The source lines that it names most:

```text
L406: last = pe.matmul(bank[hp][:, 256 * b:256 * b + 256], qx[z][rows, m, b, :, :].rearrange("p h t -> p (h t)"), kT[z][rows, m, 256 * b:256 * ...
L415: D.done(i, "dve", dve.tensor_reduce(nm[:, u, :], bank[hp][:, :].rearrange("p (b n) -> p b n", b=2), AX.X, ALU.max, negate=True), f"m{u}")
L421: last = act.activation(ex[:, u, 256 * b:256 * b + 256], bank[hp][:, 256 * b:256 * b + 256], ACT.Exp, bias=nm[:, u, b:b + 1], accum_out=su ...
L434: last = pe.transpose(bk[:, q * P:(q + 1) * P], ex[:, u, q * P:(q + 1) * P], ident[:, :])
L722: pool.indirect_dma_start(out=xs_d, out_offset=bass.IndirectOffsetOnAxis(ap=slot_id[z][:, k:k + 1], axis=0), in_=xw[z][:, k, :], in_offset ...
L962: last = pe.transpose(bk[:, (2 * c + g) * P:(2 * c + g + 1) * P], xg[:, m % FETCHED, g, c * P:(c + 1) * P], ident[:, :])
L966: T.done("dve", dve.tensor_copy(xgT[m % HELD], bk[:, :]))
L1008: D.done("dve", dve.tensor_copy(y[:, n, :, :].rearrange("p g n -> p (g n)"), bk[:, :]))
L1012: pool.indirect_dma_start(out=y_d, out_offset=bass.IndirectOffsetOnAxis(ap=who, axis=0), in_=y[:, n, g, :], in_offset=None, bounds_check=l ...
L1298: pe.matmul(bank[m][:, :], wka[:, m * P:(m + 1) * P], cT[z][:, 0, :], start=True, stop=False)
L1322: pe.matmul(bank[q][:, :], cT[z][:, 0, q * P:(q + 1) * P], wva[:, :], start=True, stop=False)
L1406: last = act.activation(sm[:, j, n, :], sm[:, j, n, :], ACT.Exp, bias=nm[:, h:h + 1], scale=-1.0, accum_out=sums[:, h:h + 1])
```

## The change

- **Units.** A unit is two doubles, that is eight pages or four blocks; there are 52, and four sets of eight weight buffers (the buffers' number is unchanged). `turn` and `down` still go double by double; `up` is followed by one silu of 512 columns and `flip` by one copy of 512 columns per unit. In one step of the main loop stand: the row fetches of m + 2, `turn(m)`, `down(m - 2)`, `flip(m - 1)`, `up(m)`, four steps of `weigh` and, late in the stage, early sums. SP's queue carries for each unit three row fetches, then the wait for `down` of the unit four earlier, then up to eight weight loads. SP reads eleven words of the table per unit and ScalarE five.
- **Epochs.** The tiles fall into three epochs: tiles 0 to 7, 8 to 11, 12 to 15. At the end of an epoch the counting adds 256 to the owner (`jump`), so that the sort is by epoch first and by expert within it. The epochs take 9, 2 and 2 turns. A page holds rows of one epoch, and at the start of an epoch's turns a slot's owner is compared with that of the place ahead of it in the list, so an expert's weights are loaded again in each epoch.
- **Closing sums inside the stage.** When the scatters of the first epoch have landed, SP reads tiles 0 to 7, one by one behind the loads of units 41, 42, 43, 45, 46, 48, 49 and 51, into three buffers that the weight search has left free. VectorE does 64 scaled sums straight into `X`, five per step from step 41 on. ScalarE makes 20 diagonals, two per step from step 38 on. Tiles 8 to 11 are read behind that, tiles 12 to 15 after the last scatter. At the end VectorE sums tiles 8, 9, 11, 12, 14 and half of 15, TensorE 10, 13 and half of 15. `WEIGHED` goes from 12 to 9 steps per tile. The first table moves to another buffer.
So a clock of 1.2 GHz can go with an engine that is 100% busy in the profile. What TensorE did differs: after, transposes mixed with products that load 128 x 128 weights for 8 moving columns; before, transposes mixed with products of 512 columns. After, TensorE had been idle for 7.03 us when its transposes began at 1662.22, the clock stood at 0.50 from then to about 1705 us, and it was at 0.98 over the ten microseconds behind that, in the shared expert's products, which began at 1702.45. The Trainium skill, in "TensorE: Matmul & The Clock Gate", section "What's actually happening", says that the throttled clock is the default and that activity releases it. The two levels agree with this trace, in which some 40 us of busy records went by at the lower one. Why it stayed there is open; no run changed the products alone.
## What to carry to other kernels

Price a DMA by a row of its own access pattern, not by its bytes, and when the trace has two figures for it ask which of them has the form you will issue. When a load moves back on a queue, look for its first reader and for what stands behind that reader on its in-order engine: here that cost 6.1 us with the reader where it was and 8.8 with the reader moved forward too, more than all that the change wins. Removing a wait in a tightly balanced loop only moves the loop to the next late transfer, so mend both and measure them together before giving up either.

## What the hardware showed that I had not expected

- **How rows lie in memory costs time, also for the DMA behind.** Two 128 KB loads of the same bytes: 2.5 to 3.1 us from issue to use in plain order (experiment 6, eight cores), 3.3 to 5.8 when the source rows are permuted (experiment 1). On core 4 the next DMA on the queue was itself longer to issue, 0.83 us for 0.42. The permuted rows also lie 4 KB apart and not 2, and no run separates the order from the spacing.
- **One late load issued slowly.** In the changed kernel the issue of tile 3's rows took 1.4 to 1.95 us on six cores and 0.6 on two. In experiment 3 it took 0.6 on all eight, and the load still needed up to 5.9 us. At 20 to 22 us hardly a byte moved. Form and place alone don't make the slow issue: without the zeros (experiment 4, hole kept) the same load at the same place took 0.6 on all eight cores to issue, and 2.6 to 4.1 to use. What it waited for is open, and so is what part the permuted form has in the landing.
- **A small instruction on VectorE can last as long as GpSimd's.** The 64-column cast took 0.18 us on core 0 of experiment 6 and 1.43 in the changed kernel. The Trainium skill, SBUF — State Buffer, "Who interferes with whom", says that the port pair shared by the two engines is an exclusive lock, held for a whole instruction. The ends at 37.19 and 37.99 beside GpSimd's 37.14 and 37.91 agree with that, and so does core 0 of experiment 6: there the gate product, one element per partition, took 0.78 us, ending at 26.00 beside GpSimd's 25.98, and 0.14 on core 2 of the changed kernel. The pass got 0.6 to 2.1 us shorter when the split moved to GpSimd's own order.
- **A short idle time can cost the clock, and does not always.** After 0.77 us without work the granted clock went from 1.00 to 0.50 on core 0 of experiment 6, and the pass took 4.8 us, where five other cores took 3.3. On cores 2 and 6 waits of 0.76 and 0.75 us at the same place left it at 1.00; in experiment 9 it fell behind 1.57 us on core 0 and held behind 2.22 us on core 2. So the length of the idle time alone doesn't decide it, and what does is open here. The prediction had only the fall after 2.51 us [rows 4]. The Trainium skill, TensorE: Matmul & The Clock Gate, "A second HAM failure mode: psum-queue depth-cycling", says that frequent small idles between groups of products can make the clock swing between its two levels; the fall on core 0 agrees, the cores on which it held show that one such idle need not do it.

--

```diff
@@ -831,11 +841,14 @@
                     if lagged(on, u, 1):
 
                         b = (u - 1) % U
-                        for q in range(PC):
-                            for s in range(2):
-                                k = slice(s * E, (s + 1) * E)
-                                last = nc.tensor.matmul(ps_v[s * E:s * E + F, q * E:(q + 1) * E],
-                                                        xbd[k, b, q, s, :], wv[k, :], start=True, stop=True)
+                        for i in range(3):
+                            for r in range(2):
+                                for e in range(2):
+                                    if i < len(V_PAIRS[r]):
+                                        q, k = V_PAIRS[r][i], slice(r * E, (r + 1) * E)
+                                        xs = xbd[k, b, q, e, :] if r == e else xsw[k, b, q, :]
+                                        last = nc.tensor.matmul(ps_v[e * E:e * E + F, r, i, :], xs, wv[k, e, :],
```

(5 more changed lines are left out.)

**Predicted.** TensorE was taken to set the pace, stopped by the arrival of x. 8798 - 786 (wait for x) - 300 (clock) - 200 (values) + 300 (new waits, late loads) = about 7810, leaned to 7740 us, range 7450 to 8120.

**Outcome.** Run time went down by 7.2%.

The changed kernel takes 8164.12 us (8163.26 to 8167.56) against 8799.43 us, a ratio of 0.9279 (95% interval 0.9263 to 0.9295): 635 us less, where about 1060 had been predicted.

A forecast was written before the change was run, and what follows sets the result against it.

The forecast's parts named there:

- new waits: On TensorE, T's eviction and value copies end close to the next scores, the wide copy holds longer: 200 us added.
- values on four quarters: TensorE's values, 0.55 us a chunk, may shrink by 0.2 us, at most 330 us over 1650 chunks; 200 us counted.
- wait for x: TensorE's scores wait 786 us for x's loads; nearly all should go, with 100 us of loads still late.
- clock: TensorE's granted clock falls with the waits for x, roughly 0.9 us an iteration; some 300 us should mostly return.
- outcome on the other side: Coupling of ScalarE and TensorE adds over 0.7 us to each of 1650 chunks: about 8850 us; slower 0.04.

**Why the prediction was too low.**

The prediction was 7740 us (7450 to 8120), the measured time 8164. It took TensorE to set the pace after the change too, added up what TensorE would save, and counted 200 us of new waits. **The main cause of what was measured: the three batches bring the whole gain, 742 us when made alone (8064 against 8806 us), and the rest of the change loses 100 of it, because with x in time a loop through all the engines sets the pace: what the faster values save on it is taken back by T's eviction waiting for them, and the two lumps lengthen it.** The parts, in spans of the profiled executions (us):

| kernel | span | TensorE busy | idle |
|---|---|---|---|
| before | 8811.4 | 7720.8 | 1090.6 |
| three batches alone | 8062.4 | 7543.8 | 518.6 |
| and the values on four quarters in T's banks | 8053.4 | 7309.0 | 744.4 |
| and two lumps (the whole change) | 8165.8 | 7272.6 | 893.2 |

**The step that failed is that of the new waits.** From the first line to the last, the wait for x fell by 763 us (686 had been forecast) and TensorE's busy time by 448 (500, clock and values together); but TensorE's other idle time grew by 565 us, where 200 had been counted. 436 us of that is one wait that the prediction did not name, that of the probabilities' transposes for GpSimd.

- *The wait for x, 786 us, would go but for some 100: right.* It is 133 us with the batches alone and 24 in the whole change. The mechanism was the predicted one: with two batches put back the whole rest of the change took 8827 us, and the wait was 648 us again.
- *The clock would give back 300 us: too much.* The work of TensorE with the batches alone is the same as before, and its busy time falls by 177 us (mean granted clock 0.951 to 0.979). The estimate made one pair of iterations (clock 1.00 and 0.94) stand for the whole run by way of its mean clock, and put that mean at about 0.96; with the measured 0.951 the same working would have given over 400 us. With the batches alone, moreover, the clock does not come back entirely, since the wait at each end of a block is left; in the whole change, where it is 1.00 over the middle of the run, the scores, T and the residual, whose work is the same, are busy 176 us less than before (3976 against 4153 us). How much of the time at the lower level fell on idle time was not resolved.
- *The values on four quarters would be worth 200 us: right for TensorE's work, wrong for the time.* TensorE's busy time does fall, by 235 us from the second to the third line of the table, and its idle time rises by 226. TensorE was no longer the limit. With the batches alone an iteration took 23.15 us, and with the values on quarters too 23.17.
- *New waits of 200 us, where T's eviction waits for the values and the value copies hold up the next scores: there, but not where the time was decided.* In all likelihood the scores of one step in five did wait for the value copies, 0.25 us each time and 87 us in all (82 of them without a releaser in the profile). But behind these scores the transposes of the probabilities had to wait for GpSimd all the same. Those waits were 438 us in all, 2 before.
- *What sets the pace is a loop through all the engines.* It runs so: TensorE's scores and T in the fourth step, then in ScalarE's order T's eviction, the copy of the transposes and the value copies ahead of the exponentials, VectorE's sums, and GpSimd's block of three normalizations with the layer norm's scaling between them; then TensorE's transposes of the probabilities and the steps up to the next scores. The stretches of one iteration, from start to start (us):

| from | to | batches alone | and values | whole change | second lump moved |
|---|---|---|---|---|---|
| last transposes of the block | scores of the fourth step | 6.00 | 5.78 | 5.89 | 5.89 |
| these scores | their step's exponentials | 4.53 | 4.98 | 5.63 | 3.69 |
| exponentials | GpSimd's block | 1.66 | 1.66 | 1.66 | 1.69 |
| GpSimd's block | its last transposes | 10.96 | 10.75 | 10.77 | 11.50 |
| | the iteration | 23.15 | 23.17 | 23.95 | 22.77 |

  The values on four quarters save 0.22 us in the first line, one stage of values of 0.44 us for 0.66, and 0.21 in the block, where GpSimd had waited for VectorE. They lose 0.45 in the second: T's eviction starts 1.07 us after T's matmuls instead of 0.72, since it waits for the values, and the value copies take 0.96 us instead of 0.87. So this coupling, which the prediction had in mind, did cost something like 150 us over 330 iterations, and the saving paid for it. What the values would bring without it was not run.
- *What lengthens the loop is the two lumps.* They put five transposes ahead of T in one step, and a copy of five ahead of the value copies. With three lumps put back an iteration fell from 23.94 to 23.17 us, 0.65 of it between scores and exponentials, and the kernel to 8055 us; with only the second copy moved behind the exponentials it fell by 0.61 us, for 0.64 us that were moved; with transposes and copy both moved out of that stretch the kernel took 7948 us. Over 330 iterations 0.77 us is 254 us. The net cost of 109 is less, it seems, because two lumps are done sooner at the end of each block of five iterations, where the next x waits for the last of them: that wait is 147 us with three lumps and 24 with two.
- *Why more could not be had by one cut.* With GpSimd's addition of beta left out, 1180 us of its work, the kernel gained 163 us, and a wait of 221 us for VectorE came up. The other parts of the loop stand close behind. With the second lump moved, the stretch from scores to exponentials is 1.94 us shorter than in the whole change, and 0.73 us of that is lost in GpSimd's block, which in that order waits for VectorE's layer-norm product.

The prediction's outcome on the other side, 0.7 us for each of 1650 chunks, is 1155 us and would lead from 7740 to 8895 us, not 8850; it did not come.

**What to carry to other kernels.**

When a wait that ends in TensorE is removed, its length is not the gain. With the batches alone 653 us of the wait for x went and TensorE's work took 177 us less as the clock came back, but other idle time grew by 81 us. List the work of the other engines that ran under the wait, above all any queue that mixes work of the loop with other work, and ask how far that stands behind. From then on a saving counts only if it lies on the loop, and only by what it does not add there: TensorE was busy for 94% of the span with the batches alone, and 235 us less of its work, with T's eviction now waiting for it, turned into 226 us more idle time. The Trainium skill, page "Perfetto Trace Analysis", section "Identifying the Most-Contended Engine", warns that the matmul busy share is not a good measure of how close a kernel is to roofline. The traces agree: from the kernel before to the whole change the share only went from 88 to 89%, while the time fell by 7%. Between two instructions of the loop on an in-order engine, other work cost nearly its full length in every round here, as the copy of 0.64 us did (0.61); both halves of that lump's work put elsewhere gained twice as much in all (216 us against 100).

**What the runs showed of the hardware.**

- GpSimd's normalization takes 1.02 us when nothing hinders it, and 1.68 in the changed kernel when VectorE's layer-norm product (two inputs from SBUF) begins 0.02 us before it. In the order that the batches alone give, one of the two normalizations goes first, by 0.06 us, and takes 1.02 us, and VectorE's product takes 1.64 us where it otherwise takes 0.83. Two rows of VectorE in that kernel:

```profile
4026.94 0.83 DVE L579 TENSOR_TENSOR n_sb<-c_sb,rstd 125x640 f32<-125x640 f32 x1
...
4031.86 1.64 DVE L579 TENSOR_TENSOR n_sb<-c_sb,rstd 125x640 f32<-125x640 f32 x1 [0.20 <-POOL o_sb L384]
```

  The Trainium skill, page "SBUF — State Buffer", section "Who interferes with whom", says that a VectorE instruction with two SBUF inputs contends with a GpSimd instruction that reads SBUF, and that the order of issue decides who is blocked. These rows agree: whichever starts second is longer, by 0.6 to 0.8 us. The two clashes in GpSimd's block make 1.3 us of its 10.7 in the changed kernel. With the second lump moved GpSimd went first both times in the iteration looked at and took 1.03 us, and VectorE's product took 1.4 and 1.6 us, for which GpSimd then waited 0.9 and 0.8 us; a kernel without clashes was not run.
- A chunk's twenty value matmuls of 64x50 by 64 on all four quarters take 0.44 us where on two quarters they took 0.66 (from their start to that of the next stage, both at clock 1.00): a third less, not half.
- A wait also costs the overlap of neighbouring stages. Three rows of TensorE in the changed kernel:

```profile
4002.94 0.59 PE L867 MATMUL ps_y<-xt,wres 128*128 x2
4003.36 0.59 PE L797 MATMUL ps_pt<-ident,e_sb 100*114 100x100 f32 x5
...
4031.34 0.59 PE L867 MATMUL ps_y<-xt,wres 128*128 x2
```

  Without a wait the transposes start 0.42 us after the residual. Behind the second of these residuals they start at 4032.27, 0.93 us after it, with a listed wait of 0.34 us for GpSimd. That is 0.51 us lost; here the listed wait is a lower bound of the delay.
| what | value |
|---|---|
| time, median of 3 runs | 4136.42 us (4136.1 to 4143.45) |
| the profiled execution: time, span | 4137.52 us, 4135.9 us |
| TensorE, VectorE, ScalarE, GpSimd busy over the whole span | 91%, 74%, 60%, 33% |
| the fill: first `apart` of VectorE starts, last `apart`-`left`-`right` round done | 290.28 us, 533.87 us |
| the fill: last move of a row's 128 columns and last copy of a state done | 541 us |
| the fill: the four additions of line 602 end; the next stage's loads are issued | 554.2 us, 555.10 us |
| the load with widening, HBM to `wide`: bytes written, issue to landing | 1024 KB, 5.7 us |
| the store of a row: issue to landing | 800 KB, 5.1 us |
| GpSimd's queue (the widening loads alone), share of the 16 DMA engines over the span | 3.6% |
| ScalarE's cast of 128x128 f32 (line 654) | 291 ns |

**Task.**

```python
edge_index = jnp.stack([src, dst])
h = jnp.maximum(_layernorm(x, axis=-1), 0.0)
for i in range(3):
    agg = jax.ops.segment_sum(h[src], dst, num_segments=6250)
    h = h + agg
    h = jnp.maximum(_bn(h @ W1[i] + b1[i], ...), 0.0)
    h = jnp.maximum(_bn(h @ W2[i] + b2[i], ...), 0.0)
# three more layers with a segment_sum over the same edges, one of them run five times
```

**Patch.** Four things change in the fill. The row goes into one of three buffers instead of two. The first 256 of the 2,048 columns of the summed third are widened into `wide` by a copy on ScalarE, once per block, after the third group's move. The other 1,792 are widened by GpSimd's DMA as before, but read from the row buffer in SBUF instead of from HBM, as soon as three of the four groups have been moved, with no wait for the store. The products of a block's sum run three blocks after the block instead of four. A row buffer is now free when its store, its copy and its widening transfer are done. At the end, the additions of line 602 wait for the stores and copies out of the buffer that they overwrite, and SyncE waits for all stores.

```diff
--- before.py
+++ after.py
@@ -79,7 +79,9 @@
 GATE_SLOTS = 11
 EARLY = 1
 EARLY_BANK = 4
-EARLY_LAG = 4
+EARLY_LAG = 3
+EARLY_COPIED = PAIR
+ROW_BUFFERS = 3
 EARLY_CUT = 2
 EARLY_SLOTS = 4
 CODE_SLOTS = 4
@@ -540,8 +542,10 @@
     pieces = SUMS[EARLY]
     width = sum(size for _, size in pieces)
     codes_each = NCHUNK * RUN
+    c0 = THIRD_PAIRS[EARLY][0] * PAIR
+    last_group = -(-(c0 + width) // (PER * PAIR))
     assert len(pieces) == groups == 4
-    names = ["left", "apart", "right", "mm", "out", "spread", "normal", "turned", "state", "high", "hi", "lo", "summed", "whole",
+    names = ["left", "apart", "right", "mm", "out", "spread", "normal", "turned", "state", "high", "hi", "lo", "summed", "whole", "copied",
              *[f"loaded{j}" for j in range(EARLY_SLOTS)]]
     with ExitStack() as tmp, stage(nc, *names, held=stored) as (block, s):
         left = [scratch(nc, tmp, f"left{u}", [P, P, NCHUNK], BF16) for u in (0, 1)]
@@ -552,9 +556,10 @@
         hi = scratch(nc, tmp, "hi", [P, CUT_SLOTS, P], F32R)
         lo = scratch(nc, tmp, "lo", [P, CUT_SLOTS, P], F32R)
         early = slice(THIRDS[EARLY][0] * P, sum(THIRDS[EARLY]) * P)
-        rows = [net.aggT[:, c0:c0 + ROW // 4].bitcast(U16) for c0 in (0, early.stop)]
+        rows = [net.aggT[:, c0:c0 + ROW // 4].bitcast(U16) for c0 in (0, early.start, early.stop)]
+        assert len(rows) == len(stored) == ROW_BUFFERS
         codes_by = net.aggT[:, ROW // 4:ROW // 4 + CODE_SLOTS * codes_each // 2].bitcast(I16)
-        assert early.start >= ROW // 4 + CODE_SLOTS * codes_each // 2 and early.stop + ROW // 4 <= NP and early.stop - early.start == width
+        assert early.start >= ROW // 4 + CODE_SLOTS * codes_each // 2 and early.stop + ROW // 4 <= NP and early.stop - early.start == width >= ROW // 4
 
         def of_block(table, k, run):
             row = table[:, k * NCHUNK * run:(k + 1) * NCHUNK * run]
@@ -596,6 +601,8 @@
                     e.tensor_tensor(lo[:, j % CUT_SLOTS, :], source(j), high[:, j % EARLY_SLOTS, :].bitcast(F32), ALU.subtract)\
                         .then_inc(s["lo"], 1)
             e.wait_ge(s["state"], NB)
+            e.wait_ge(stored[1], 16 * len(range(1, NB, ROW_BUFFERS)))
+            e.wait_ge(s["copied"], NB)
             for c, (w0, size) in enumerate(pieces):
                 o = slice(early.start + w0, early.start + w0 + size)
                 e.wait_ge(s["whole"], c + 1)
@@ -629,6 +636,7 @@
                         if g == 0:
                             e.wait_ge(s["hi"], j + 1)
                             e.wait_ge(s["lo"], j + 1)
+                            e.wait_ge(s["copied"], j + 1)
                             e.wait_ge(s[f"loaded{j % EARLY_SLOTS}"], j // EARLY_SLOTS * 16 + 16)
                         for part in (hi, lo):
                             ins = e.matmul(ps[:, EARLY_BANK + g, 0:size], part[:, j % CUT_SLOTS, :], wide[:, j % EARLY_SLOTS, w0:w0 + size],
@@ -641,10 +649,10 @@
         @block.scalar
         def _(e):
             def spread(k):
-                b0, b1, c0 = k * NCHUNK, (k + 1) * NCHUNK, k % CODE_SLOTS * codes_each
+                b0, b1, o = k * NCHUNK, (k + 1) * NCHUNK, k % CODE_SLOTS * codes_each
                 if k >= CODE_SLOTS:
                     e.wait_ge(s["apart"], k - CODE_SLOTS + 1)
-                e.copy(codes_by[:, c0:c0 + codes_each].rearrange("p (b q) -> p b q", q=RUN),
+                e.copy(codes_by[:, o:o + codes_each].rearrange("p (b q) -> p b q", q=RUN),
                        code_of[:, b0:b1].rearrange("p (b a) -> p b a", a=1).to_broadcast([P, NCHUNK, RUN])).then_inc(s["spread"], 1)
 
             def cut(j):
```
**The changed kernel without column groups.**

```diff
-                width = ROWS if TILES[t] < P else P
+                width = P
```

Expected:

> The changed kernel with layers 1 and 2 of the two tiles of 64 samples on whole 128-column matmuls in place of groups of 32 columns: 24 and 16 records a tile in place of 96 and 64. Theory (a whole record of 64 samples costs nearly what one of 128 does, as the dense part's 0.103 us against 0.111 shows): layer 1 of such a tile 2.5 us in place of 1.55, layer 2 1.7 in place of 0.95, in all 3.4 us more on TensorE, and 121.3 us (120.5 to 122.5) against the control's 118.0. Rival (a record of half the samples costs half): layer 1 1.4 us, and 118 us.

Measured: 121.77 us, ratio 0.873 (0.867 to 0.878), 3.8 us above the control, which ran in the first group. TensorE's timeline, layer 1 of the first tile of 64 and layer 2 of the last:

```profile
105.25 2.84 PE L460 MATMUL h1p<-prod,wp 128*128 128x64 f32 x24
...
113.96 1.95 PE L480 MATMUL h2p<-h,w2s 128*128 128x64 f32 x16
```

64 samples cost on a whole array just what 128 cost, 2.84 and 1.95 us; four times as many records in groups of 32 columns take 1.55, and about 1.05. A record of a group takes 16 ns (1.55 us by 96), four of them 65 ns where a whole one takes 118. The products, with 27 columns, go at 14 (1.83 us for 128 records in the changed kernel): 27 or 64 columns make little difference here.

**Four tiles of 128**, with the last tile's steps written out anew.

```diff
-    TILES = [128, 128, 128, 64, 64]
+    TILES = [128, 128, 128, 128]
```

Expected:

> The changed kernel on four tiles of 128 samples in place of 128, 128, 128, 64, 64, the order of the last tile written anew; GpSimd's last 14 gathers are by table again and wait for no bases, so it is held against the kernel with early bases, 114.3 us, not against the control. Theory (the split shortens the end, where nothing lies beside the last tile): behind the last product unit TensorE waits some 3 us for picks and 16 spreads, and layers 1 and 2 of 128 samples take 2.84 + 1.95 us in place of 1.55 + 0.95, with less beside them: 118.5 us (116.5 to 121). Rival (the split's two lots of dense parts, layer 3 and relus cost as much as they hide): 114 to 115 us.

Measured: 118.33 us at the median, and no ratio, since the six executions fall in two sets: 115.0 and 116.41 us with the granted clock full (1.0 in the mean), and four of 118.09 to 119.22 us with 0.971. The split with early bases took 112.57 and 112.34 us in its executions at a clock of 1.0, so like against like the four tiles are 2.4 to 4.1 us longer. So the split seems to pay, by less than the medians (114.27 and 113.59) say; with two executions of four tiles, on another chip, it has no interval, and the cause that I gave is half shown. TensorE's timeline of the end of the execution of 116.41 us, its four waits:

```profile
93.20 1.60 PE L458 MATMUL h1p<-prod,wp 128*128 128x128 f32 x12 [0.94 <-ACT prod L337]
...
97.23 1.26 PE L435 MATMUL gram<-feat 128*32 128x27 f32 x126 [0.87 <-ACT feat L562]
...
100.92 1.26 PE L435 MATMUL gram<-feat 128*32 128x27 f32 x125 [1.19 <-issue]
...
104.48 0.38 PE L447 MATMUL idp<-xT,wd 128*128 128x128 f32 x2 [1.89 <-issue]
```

## TASK ITEM
Starting at the line above that contains "A forecast was", repeat each line exactly up to and including the line that contains "- clock: TensorE's", and stop there.

## TASK SOLUTION
A forecast was written before the change was run, and what follows sets the result against it.

The forecast's parts named there:

- new waits: On TensorE, T's eviction and value copies end close to the next scores, the wide copy holds longer: 200 us added.
- values on four quarters: TensorE's values, 0.55 us a chunk, may shrink by 0.2 us, at most 330 us over 1650 chunks; 200 us counted.
- wait for x: TensorE's scores wait 786 us for x's loads; nearly all should go, with 100 us of loads still late.
- clock: TensorE's granted clock falls with the waits for x, roughly 0.9 us an iteration; some 300 us should mostly return.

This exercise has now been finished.